- YOUR GOAL -
Please go through the records below and return every line holding the word "packets".

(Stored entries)
# # # #

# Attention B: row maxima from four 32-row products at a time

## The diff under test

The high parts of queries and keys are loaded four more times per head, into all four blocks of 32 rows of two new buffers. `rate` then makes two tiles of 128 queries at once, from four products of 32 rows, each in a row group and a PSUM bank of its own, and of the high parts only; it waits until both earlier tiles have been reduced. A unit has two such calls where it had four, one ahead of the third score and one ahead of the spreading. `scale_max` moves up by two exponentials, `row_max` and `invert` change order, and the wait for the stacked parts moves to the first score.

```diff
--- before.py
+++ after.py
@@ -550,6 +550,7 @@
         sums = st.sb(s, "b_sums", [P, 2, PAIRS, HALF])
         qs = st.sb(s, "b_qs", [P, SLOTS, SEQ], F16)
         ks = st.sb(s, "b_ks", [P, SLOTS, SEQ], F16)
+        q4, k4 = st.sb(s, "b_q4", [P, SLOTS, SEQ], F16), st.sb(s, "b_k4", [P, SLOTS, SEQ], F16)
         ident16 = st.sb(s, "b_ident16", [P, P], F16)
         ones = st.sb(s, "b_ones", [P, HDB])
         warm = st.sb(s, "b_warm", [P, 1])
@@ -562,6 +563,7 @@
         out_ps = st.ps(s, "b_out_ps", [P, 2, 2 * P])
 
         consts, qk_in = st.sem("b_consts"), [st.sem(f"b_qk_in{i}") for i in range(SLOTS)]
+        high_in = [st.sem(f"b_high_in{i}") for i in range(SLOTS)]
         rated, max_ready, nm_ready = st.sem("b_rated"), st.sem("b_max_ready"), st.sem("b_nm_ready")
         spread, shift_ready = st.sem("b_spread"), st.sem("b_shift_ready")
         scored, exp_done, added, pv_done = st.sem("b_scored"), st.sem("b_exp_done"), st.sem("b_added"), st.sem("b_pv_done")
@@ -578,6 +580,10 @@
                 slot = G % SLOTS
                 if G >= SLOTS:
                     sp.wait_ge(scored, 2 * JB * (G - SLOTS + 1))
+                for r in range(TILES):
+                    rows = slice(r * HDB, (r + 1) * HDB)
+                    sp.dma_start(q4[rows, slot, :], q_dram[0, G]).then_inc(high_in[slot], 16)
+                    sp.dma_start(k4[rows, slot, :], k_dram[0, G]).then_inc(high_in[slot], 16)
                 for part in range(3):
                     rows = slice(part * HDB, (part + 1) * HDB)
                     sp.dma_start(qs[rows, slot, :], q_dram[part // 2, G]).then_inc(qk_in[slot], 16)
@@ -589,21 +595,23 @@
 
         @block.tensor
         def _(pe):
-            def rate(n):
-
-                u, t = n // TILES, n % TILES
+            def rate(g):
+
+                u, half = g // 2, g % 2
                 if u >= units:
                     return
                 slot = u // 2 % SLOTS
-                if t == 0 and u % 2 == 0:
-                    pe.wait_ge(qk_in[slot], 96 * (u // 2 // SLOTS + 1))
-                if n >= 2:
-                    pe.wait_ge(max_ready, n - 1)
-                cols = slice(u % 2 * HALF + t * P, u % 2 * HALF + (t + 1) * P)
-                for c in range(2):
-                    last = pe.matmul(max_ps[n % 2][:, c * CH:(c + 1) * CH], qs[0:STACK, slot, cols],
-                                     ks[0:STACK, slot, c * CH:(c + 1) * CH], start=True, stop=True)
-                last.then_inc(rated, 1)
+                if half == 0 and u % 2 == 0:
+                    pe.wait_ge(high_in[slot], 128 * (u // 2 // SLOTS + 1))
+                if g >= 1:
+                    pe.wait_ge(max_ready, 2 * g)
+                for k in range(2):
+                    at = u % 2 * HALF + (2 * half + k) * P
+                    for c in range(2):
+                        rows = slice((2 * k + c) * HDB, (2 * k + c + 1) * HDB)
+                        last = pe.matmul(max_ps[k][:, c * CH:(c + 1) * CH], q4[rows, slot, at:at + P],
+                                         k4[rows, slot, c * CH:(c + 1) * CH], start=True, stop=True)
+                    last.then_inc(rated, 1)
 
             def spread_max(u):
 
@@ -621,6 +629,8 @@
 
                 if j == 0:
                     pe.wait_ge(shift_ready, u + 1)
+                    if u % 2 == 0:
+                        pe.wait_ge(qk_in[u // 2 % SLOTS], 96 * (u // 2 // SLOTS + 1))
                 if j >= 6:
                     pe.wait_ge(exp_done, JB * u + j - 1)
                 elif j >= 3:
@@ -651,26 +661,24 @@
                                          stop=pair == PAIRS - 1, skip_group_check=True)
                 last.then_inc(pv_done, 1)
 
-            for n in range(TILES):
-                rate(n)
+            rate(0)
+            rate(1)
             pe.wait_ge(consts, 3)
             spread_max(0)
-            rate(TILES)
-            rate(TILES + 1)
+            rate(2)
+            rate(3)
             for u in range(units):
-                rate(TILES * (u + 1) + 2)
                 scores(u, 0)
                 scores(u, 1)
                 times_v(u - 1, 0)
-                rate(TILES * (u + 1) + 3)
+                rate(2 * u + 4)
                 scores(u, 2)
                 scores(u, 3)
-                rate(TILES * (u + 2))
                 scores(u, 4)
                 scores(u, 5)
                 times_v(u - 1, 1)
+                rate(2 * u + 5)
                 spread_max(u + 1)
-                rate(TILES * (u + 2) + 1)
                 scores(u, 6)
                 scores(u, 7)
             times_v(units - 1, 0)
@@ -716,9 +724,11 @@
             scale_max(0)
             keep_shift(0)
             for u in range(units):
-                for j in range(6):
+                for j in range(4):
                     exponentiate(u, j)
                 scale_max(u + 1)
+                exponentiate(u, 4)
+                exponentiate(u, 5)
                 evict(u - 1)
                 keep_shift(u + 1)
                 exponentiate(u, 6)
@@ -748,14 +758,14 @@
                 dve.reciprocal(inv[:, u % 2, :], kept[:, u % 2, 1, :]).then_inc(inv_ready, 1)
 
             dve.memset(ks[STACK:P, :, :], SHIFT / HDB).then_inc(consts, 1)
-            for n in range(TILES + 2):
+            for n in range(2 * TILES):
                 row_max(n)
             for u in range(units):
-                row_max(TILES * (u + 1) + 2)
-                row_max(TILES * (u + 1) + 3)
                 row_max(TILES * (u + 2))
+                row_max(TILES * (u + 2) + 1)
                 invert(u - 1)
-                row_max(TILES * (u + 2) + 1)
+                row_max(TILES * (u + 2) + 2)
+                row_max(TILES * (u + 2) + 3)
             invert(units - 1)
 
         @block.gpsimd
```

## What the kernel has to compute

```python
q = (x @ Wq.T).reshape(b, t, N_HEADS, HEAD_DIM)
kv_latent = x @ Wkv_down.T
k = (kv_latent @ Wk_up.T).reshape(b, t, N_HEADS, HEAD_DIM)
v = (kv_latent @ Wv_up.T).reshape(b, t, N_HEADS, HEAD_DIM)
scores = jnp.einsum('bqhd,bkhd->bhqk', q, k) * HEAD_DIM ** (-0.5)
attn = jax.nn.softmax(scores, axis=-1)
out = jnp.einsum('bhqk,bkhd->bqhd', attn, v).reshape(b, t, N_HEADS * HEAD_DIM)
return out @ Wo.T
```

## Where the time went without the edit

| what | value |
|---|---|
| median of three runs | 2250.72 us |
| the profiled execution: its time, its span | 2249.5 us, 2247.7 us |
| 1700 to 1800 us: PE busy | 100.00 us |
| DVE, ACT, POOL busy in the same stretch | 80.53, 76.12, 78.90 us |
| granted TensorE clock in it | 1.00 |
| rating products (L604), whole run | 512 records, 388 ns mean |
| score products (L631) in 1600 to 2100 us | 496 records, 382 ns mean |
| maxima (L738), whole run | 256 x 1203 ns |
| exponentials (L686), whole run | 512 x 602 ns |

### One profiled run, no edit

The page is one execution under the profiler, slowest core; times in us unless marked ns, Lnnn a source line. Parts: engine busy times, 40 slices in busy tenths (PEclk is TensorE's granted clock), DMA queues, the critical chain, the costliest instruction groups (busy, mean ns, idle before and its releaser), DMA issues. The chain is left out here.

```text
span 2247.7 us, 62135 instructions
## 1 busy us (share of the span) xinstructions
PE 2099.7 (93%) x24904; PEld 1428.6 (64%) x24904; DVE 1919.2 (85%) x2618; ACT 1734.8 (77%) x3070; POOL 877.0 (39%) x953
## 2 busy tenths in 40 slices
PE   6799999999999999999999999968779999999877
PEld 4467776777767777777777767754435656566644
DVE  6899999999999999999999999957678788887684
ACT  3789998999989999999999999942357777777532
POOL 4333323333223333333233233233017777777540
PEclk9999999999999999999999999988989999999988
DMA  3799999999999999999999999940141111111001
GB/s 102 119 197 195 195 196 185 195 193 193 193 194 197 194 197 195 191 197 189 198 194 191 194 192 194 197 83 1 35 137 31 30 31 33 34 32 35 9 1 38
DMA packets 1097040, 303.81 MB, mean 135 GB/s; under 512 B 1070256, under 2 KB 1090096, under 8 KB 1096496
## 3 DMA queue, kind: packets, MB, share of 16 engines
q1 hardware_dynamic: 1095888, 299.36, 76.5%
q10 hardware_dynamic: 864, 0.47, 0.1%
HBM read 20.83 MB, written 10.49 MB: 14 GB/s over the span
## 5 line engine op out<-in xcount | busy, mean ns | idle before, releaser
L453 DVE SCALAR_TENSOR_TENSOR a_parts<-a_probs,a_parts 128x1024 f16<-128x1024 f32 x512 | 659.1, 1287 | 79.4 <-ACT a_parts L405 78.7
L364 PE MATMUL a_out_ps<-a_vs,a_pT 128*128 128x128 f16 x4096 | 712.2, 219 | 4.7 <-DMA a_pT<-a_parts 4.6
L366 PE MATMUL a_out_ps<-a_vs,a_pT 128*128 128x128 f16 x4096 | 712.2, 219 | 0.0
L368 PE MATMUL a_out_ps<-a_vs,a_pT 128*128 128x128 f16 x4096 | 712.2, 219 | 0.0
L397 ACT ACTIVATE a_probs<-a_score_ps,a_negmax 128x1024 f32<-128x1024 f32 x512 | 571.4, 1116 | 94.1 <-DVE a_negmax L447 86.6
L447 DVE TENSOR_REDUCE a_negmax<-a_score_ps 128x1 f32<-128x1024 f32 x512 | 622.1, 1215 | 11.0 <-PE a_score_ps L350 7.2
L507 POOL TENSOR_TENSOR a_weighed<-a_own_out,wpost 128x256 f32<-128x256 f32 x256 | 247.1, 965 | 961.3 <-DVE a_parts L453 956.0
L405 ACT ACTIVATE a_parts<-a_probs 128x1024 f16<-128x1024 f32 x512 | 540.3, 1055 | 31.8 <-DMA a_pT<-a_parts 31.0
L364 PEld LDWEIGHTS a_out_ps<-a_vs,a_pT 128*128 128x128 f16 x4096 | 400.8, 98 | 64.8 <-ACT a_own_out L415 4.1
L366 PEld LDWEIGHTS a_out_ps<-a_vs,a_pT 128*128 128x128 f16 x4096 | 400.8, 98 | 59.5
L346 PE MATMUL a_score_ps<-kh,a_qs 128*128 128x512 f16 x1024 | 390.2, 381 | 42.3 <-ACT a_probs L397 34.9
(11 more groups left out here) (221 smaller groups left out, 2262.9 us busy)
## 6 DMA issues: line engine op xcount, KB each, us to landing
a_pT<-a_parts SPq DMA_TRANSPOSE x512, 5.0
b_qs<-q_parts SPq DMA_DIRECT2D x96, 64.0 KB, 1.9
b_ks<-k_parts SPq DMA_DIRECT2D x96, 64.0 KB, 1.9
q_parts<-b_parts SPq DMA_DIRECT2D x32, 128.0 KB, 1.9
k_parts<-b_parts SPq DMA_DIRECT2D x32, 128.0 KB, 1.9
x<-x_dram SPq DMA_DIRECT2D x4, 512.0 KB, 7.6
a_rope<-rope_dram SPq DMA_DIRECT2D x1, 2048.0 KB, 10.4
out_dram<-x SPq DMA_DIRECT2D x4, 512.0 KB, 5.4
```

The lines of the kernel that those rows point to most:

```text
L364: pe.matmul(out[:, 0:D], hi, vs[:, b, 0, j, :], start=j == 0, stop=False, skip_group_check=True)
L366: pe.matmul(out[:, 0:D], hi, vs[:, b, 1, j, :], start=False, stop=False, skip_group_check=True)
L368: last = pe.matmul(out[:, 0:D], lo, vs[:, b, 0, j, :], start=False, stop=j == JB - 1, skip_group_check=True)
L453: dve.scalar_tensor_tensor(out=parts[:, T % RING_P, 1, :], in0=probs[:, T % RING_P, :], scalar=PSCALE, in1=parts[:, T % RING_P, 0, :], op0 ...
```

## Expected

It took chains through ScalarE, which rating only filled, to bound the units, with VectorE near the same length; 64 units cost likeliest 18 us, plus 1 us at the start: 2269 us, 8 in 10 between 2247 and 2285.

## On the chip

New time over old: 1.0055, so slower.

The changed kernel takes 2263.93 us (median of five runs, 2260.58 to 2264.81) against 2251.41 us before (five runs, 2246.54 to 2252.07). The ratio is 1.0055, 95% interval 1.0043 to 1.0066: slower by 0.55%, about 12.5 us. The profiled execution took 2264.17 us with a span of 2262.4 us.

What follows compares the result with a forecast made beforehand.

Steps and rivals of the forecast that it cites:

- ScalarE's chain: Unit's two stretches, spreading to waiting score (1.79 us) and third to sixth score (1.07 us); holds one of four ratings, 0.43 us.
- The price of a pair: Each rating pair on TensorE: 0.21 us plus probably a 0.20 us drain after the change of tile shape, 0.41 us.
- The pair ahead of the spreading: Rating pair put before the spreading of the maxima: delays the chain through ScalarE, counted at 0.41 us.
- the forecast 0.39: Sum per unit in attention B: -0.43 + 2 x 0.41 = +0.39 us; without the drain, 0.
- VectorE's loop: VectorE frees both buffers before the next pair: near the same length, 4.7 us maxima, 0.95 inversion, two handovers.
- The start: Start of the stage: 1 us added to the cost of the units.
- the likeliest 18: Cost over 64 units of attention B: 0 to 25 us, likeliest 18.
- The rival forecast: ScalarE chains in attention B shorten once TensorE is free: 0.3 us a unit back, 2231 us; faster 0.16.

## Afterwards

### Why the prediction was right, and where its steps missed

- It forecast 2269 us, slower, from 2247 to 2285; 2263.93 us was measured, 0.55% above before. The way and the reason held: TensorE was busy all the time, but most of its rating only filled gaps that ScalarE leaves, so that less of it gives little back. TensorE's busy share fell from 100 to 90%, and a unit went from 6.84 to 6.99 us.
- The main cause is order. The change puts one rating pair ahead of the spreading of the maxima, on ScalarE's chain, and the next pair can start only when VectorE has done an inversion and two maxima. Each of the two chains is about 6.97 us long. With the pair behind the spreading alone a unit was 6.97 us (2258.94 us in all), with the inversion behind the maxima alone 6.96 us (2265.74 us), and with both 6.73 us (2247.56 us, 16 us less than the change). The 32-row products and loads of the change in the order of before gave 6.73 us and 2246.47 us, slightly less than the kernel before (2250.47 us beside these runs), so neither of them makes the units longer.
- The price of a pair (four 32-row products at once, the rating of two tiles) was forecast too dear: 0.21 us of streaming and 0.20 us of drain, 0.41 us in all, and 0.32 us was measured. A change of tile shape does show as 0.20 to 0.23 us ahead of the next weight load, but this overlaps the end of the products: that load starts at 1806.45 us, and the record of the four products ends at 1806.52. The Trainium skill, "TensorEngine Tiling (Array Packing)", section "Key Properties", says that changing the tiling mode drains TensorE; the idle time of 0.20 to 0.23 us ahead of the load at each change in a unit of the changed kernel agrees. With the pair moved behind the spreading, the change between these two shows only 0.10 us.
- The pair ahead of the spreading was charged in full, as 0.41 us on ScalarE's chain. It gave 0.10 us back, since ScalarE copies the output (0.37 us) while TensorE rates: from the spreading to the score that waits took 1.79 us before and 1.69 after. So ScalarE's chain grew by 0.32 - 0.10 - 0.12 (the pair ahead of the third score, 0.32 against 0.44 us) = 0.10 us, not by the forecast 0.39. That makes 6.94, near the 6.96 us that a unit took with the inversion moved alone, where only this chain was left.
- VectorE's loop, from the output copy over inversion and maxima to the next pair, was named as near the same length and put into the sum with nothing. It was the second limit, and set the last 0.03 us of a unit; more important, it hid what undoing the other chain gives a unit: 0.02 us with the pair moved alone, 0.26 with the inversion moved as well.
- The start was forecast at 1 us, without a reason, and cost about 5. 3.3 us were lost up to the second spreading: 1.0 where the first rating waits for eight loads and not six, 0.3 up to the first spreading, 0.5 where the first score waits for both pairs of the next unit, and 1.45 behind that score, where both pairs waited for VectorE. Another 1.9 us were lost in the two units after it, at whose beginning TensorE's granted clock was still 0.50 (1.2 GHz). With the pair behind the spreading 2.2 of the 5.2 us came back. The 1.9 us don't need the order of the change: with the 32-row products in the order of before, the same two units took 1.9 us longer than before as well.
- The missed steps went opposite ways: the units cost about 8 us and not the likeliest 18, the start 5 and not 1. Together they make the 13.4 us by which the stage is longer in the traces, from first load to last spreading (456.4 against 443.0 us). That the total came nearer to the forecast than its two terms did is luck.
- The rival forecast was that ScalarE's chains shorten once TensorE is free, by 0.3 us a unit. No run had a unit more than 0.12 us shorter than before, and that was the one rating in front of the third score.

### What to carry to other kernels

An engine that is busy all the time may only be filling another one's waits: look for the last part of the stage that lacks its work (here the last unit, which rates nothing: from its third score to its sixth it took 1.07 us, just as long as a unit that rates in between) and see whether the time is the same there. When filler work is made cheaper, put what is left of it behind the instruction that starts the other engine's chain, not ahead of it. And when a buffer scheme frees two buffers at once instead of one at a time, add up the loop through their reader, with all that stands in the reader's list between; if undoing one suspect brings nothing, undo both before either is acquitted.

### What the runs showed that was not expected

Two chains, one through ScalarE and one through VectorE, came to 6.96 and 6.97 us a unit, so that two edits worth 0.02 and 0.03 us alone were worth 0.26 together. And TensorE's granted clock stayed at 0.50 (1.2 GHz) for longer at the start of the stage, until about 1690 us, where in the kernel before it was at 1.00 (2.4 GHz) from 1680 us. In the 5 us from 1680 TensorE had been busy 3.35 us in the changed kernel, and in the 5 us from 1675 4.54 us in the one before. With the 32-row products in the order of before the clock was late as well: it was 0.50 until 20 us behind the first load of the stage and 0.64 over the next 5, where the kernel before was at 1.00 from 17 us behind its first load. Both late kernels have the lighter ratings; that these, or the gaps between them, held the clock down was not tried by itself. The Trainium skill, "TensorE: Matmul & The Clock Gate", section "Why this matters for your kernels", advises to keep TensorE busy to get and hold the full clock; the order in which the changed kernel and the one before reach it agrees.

# # # #

- RESULT -
DMA packets 1097040, 303.81 MB, mean 135 GB/s; under 512 B 1070256, under 2 KB 1090096, under 8 KB 1096496
## 3 DMA queue, kind: packets, MB, share of 16 engines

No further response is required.